The carefulness knob

Scope, timelines, and “carefulness”

  • Many argue the real lever isn’t “be more careful” but “do less”: clarify what won’t be built, cut low‑ROI features, and avoid overspecified requirements.
  • Several anecdotes show big time savings when engineers speak directly with stakeholders, revealing that “big” asks can be solved by tiny changes.
  • Some feel the industry has drifted from this discipline, with engineers pushed away from clients and forced to sacrifice quality instead of scope.

Risk, incidents, and postmortems

  • Multiple comments emphasize explicit risk management: probability × impact, with clear choices between prevention, mitigation, and remediation.
  • Some leaders deliberately choose “do nothing” after one‑off incidents, stressing that every safeguard has a cost and overreaction leads to slowdown.
  • Others push for safety nets, faster rollback, and better monitoring rather than blanket “be more careful” directives.

Debate over the “carefulness knob” metaphor

  • Supporters see it as a useful way to frame the tradeoff: too little care causes incidents that erase any speed gains; too much care slows delivery.
  • Critics argue the metaphor is childish or misleading, preferring concrete discussions about specific risks, processes, and data.
  • There is extended debate about the graph in the article (shape, slope, anchoring), with some warning that imprecise visuals invite unproductive bargaining in real meetings.

Process, bureaucracy, and over‑carefulness

  • Many warn that each incident spawning a new check or approval leads to “grandpa’s keys”–style process accretion and bureaucratic misery.
  • Some note cultural tendencies (e.g., heavy process, spreadsheets, manual approvals) that slow teams without clearly improving outcomes.
  • Others counter that well‑chosen processes and guardrails can both reduce incidents and speed work, if regularly re‑evaluated and pruned.

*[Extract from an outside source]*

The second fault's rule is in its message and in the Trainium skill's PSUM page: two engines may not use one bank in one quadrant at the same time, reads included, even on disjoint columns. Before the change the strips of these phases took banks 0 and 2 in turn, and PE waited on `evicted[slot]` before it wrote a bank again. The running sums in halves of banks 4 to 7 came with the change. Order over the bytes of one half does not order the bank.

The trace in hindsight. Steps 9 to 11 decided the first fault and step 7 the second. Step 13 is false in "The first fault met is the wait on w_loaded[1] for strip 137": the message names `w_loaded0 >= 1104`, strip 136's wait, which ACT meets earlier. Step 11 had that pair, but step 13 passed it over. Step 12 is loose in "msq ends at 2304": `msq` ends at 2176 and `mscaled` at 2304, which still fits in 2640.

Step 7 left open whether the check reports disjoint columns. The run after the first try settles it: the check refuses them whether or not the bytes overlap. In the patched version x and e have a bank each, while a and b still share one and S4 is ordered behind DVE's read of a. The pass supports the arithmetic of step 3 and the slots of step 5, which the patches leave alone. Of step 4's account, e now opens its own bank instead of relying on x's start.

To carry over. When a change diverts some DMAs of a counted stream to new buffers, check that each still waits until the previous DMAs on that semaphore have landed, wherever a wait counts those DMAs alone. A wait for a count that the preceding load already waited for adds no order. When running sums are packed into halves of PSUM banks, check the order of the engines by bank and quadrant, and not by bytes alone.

Management, responsibility, and decision rights

  • Strong view: don’t negotiate core quality/safety standards feature‑by‑feature; negotiate scope and priorities instead.
  • Disagreement over who should own risk decisions: some say safety level is a management call; others stress engineers remain ethically responsible.
  • Several comments criticize managers who push “go faster” without understanding tradeoffs; others defend competent management as essential to avoid building the wrong thing.

Automation and tooling

  • Multiple comments stress that improving build times, tests, linters, and rollback tools is often a better use of “carefulness” than manual scrutiny.
  • Emphasis that “things occasionally breaking” is acceptable; the goal is predictable risk with good recovery and clear SLAs, not zero incidents.